正常の人の皮膚の断面図をみると、角質層、表皮、真皮の3層構造になっています。「通常は表皮の一番下の層だけが増殖して上に向かって垢となってはがれていく。そのサイクルが約1カ月くらいで、これをターンオーバーという。乾癬の人の場合はこのターンオーバーが2週間くらいに短くなっている」と尾山医師。
異常な速さで皮膚がつくられるため、皮膚の表面に角質が積み重なり表皮が厚くなります。
皮疹は全身のどの部位にも現れますが、衣服などの刺激を受けやすいひじやひざ、腰、尻、皮脂の多い頭皮などに出やすい特徴があります。一部の患者は関節炎を合併することもあるといいます。

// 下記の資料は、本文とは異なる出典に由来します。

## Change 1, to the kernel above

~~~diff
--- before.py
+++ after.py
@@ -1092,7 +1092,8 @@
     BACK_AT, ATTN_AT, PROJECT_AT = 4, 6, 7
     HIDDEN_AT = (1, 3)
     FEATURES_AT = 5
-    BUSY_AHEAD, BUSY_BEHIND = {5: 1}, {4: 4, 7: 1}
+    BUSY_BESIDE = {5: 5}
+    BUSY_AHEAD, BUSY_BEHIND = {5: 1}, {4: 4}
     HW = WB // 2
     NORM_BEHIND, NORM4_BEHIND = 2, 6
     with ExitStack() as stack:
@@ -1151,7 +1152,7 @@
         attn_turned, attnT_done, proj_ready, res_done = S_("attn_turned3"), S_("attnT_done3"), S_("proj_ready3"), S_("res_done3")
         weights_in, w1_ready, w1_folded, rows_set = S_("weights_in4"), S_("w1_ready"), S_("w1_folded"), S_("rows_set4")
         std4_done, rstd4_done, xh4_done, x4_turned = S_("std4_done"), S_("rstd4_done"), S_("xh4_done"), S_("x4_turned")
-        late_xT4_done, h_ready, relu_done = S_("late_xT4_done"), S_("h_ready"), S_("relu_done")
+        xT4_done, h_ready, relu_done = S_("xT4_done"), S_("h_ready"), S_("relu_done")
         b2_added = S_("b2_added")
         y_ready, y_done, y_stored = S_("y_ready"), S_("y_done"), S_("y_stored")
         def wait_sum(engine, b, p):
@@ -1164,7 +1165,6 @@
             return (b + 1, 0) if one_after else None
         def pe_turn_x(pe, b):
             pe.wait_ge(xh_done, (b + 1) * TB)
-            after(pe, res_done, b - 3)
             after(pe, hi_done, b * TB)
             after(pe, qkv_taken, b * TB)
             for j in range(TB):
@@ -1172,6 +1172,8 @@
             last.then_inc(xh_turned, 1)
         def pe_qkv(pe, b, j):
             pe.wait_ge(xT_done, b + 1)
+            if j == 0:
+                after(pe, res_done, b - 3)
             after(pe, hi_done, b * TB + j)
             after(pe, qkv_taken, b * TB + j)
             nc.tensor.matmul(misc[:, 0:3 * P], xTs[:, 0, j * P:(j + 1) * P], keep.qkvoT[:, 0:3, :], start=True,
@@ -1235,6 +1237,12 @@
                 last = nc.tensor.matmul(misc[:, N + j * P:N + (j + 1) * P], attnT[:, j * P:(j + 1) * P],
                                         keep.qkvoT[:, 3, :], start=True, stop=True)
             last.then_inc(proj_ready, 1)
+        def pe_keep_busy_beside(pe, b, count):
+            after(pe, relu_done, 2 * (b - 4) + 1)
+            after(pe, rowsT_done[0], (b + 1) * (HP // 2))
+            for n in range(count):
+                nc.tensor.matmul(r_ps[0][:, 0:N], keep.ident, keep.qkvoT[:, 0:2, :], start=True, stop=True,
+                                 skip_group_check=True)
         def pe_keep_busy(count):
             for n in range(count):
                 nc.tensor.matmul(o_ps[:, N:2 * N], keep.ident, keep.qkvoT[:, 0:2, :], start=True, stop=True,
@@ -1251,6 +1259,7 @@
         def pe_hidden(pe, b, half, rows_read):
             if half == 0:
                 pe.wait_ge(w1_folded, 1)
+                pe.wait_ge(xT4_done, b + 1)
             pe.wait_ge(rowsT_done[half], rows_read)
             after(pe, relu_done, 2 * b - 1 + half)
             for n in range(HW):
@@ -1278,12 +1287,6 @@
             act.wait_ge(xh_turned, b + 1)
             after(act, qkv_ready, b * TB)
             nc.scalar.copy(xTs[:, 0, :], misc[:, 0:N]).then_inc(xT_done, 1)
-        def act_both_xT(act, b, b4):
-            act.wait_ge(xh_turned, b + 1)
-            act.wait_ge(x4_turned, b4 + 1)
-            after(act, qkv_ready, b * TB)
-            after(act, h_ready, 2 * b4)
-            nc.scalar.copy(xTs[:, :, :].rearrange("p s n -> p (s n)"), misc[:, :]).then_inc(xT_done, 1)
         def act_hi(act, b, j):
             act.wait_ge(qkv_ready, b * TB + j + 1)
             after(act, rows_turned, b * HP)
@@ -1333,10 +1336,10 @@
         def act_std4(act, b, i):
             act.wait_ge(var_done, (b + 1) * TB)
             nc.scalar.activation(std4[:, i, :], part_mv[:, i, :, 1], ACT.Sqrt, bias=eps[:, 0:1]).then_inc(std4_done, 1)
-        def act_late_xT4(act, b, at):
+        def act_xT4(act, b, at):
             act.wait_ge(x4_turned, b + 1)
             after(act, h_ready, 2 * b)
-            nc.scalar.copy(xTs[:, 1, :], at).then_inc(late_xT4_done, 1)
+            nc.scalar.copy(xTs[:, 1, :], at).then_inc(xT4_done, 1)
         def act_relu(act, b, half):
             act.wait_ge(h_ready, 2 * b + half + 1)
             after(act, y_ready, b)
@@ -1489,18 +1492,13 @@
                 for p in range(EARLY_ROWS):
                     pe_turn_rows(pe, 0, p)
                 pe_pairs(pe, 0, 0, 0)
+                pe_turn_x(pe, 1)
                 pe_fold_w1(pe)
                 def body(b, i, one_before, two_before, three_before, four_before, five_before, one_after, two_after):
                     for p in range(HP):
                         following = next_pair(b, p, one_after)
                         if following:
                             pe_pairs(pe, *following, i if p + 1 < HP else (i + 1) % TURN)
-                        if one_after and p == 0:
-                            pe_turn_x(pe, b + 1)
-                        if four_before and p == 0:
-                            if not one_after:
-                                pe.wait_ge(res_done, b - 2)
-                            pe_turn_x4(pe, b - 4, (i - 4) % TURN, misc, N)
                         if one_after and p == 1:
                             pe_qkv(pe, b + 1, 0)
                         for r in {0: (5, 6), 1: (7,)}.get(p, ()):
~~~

さらに乾癬は症状の特徴から、精神的な負担を感じる人も少なくないと尾山医師は話します。「頭皮に皮疹がある人はフケみたいなものが衣類に付いてそれをずっと気にしたり、顔面にある人はもちろん、見えない場所であっても入浴の際などに気になって温泉に行けない、といった悩みを抱えている人が多い。統計を取ると、乾癬の人のうつ病の発症率は高い」
ただ近年は治療のバリエーションが増え、患者一人一人に合わせた治療法を選択できるようになったといいます。尾山医師は「塗り薬やかゆみ止めの薬は基本で、どの乾癬患者にも出す。それを超える薬を併用することで相乗効果を得られる」としたうえで「完治は難しい病気ですが、かなり自分の手のひらの上でコントロールができる治療のバリエーションが増えた」と話します。

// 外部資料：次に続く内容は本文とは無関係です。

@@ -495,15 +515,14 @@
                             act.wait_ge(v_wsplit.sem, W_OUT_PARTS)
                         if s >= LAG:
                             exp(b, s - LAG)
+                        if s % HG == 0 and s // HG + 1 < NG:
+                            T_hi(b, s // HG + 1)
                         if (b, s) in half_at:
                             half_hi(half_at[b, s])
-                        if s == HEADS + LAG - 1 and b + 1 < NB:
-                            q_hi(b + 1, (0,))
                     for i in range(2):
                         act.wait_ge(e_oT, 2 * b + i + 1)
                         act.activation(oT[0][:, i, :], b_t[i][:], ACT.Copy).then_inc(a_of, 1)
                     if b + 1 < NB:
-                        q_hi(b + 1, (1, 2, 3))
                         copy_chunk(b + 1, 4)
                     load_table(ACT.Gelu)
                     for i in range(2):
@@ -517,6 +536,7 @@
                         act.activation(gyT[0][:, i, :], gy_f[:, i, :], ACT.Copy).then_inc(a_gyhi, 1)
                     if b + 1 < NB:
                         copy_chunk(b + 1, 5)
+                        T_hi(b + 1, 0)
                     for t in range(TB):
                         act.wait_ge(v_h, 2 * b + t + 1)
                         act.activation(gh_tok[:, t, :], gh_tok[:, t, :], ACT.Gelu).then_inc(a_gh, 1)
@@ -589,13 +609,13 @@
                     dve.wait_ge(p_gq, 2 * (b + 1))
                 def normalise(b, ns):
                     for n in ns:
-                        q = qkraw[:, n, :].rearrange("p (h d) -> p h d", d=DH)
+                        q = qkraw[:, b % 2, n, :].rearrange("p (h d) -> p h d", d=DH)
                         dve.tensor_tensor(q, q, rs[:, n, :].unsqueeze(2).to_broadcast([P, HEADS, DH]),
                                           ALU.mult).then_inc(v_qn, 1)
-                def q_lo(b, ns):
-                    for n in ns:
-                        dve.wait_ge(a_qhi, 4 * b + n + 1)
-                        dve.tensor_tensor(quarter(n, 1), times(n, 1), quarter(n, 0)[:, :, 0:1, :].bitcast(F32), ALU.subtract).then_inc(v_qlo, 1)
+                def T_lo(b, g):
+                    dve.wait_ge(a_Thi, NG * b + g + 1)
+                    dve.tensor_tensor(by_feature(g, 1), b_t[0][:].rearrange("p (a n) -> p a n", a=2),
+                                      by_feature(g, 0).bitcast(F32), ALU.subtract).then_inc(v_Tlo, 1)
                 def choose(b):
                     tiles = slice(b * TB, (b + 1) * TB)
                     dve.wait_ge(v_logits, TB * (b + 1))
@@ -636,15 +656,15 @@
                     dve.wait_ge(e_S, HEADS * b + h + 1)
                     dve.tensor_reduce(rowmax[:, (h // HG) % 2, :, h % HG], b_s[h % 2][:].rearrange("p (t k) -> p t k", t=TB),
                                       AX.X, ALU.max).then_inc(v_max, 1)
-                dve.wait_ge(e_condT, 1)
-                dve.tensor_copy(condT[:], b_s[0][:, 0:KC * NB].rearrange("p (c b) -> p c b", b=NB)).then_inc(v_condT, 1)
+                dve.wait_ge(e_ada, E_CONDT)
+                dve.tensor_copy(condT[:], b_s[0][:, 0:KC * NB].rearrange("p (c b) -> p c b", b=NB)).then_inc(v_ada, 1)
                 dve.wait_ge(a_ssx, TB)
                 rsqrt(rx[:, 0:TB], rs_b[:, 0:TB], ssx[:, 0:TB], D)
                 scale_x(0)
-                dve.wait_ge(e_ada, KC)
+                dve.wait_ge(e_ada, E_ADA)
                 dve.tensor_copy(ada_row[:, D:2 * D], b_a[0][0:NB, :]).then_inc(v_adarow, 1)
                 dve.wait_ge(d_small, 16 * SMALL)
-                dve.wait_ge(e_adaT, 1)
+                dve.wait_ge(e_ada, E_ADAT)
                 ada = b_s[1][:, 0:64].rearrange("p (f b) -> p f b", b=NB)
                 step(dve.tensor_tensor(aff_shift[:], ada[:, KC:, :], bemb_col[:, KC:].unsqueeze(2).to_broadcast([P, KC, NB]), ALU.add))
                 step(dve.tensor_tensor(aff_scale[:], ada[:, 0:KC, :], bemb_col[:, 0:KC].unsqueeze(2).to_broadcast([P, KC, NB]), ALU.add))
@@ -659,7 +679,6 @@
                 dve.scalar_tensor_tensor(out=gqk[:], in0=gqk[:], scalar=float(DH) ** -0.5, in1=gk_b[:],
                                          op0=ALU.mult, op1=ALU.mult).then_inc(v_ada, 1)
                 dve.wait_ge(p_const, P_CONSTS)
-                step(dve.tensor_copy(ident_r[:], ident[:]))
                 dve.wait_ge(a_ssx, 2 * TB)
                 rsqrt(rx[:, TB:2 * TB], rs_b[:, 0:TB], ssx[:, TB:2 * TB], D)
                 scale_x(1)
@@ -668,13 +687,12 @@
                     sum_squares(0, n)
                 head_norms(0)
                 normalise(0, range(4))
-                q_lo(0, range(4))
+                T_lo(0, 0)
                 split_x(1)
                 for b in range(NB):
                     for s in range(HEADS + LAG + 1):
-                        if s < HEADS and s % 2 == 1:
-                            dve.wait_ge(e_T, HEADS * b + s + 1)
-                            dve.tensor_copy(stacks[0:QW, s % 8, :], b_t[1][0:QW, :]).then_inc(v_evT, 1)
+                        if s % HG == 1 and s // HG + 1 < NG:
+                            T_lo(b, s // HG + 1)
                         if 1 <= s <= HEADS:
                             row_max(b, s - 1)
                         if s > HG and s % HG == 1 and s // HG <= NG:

症状の悪化を防ぐためには、規則正しい生活習慣とバランスの良い食事を意識することも大切です。
尾山医師は「乾癬は人目に付かないよう隠しがちな病気のうちの一つですが、昔と違い治療方針は日進月歩で良くなり、治療をオーダーメイドでマネージメントできる時代になった。まだ医療機関を受診せず困っている人や、家族にそういう人がいる人は、まずは皮膚科専門医を受診して話を聞くだけでも心が休まるのではないか」と呼び掛けます。
「乾癬」は音の響きから「感染」すると思われることがありますが、感染はしない病気です。周囲の人も病気について理解することが大切です。